Friday, January 1, 2021

Book Review: The Bookshop (England, widow, small town bookstore)(OT)

The Bookshop, by Penelope Fitzgerald (Mariner Books, 1978, 156 pages, $14.95) (author is a Booker Prize winner and was also the recipient of National Book Critics Circle Award for fiction) Now a major motion picture* (2018).

Intriguing Cover

"Books Matter"

A small English town does not have a bookshop. A 10-year resident and widow purchases a very old house (centuries old) in the middle of town, moves in and opens a bookshop necessitating hiring a 10-year-old girl as a part-time assistant. 

"A Good Man Gone"

Replete with a Boy Scout troop, a fancy gala at the home of the retired General and his 'do-good wife,' a rather lazy BBC employee and his girlfriend, an old cantankerous gentleman in an even older house.

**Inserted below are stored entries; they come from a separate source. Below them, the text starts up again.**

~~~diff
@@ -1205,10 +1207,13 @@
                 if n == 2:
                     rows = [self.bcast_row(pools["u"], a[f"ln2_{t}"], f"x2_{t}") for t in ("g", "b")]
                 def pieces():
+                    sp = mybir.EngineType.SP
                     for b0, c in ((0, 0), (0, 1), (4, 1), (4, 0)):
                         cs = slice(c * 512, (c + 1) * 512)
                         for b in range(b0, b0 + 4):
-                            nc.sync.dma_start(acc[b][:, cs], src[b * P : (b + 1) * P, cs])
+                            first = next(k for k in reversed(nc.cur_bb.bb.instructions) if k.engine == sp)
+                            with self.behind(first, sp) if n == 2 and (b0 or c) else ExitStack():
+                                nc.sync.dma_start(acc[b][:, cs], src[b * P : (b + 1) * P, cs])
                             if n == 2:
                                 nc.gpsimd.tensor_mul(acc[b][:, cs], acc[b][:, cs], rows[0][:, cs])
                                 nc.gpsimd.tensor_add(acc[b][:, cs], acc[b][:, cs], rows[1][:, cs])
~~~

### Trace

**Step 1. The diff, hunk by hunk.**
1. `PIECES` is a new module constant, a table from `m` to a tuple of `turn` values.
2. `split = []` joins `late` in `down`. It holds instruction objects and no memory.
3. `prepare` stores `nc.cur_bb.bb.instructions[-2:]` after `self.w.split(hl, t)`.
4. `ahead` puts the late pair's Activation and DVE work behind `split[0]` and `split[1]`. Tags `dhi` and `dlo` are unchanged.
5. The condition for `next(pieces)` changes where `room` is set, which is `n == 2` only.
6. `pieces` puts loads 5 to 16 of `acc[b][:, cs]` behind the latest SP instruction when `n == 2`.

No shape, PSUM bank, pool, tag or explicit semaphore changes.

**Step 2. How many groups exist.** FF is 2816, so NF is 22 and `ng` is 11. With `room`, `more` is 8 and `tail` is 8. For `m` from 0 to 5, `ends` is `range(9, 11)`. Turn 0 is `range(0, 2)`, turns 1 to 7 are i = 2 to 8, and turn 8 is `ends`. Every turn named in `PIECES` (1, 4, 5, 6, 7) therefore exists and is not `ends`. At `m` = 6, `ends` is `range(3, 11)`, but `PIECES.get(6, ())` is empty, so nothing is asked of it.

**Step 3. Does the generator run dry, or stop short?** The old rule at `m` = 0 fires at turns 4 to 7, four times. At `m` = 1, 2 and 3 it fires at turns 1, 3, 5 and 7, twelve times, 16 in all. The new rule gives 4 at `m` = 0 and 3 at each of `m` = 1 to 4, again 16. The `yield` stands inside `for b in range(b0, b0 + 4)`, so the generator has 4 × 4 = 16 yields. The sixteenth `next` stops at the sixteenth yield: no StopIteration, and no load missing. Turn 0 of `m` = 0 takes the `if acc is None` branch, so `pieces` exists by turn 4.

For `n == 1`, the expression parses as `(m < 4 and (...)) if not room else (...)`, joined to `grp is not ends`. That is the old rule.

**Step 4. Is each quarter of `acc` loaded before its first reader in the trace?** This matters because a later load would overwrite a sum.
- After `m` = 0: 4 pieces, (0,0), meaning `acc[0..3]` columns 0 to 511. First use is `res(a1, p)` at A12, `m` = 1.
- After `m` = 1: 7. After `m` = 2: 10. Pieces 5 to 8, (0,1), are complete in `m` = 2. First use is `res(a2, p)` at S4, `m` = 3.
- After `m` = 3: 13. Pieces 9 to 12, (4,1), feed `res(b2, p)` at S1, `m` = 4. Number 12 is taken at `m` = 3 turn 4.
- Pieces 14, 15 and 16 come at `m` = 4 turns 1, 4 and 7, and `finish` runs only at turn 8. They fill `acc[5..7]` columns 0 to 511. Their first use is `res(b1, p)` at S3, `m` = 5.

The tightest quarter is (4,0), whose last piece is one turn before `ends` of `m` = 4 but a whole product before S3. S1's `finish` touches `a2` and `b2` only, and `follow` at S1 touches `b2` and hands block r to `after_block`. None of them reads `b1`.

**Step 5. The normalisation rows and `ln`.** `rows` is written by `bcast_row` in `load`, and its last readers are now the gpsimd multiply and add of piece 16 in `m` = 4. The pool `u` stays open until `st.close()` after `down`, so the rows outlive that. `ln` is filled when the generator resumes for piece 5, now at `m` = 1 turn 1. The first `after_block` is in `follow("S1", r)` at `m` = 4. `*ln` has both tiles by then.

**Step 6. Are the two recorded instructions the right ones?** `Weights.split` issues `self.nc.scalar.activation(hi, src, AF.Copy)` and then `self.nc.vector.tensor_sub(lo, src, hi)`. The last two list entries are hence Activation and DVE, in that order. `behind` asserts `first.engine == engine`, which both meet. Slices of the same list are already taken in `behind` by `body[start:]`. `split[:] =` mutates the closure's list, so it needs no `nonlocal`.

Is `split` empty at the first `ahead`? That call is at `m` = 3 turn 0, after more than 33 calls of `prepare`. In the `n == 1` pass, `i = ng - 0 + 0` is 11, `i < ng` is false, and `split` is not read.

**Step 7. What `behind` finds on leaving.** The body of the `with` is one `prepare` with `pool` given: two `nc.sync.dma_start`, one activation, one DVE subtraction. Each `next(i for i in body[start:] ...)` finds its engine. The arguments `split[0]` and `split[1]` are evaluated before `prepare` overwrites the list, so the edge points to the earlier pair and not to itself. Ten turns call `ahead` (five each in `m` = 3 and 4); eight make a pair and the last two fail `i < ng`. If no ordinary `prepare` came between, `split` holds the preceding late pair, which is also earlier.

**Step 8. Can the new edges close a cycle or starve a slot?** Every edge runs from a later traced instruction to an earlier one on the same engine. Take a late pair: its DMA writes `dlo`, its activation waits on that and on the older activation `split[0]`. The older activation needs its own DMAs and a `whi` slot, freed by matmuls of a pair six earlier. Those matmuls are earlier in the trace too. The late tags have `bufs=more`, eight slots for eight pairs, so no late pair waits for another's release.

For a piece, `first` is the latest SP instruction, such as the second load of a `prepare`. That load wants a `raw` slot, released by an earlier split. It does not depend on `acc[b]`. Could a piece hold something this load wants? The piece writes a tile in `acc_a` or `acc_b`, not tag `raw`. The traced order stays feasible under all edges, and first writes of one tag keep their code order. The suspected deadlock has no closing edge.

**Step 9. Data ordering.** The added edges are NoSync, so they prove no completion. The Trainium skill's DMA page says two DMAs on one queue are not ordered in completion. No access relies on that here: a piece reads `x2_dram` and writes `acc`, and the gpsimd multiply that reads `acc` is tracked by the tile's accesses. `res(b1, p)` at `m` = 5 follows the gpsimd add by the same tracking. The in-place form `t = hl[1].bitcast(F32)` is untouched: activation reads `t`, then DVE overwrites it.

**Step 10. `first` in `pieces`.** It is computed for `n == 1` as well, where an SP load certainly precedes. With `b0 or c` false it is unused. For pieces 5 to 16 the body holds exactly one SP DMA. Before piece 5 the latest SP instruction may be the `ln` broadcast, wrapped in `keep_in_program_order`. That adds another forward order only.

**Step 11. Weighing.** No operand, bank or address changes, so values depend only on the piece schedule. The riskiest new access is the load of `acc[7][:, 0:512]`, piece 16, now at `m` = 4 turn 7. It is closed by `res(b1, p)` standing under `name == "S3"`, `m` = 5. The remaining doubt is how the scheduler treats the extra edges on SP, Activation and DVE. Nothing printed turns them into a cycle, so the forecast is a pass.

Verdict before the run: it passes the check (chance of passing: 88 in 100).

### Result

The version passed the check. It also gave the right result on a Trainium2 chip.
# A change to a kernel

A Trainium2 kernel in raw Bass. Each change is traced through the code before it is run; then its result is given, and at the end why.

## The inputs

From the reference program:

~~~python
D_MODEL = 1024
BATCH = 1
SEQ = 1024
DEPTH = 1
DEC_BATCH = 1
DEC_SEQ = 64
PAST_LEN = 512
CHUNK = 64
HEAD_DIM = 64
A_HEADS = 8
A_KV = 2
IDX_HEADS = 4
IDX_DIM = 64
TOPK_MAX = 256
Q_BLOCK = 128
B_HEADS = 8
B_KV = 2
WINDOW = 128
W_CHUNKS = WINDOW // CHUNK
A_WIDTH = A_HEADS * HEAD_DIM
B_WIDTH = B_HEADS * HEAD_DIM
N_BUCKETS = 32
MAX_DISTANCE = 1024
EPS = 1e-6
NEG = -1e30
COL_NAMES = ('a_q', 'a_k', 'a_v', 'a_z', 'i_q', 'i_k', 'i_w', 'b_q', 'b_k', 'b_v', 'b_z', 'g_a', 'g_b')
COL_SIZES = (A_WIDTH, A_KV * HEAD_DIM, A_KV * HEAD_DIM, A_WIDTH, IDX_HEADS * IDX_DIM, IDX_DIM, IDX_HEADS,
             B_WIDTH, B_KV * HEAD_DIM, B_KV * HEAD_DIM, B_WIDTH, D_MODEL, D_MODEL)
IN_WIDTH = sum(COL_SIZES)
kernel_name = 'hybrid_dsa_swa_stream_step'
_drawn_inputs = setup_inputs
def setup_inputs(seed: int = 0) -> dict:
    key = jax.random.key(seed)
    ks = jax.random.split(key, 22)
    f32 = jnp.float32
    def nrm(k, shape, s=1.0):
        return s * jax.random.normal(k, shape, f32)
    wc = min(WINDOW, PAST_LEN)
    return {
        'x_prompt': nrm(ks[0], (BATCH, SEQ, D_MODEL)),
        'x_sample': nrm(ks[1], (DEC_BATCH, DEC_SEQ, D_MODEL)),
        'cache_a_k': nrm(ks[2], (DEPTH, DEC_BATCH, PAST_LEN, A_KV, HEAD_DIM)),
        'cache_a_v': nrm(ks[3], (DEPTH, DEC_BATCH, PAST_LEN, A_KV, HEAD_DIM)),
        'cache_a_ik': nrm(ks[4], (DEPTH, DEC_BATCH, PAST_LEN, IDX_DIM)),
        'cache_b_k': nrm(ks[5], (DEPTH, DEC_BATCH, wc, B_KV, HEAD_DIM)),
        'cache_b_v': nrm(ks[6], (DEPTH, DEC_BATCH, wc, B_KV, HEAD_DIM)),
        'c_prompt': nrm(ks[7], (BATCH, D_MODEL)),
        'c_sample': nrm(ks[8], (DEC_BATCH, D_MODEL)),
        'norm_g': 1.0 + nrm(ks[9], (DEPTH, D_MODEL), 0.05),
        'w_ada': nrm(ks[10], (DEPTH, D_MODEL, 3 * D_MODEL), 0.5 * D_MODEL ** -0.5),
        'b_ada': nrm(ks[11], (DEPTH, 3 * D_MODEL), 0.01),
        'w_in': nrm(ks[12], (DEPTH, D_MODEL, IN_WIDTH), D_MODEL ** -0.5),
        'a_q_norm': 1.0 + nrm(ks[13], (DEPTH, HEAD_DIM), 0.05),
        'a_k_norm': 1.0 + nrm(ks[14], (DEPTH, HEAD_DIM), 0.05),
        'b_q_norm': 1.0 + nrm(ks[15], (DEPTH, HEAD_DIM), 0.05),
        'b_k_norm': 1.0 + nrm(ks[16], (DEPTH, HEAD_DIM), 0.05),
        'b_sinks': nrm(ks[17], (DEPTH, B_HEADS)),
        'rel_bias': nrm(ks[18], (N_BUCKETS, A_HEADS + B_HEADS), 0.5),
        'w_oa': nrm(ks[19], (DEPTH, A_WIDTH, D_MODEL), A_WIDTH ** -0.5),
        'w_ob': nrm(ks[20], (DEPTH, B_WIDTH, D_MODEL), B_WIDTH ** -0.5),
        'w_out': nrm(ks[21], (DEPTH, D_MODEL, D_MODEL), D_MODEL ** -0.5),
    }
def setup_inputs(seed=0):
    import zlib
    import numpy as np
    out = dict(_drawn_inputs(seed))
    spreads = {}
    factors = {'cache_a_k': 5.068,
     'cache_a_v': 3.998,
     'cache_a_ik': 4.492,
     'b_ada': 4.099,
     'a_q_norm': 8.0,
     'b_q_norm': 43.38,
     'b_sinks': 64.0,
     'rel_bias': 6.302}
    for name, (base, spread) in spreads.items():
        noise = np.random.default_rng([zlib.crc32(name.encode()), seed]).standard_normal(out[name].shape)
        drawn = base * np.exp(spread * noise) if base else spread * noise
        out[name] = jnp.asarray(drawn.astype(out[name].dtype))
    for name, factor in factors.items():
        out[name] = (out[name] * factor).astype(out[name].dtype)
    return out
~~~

Lolita has just been published and on the recommendation of the cantankerous old man, the bookshop owner, Florence Green, purchases 250 copies to sell, creating quite the sensation.

Just because a town does not have a bookshop, does it need one? Perhaps there is a reason why it does not have a bookshop. . . but, now, with said bookshop, how to close it down? 

Writing Style

Ms. Fitzgerald writes as the British author she is, with numerous words I had to guess at and even more references to British life (although I understood the references to the Royal Family and to Baden-Powell). Sentences were either short and easily comprehended or quite convoluted.

Book Club Selection

Written in 1978 and taking place even earlier, The Bookshop was a selection in my book club, therefore, I did finish it. Otherwise, I would not have read the entire book, short though it is at 157 pages.

Caveat: This book is available in our county public library system, along with the DVD. I would suggest reading the book first (I didn't). Reading the Introduction after finishing the book will make the reader more appreciative.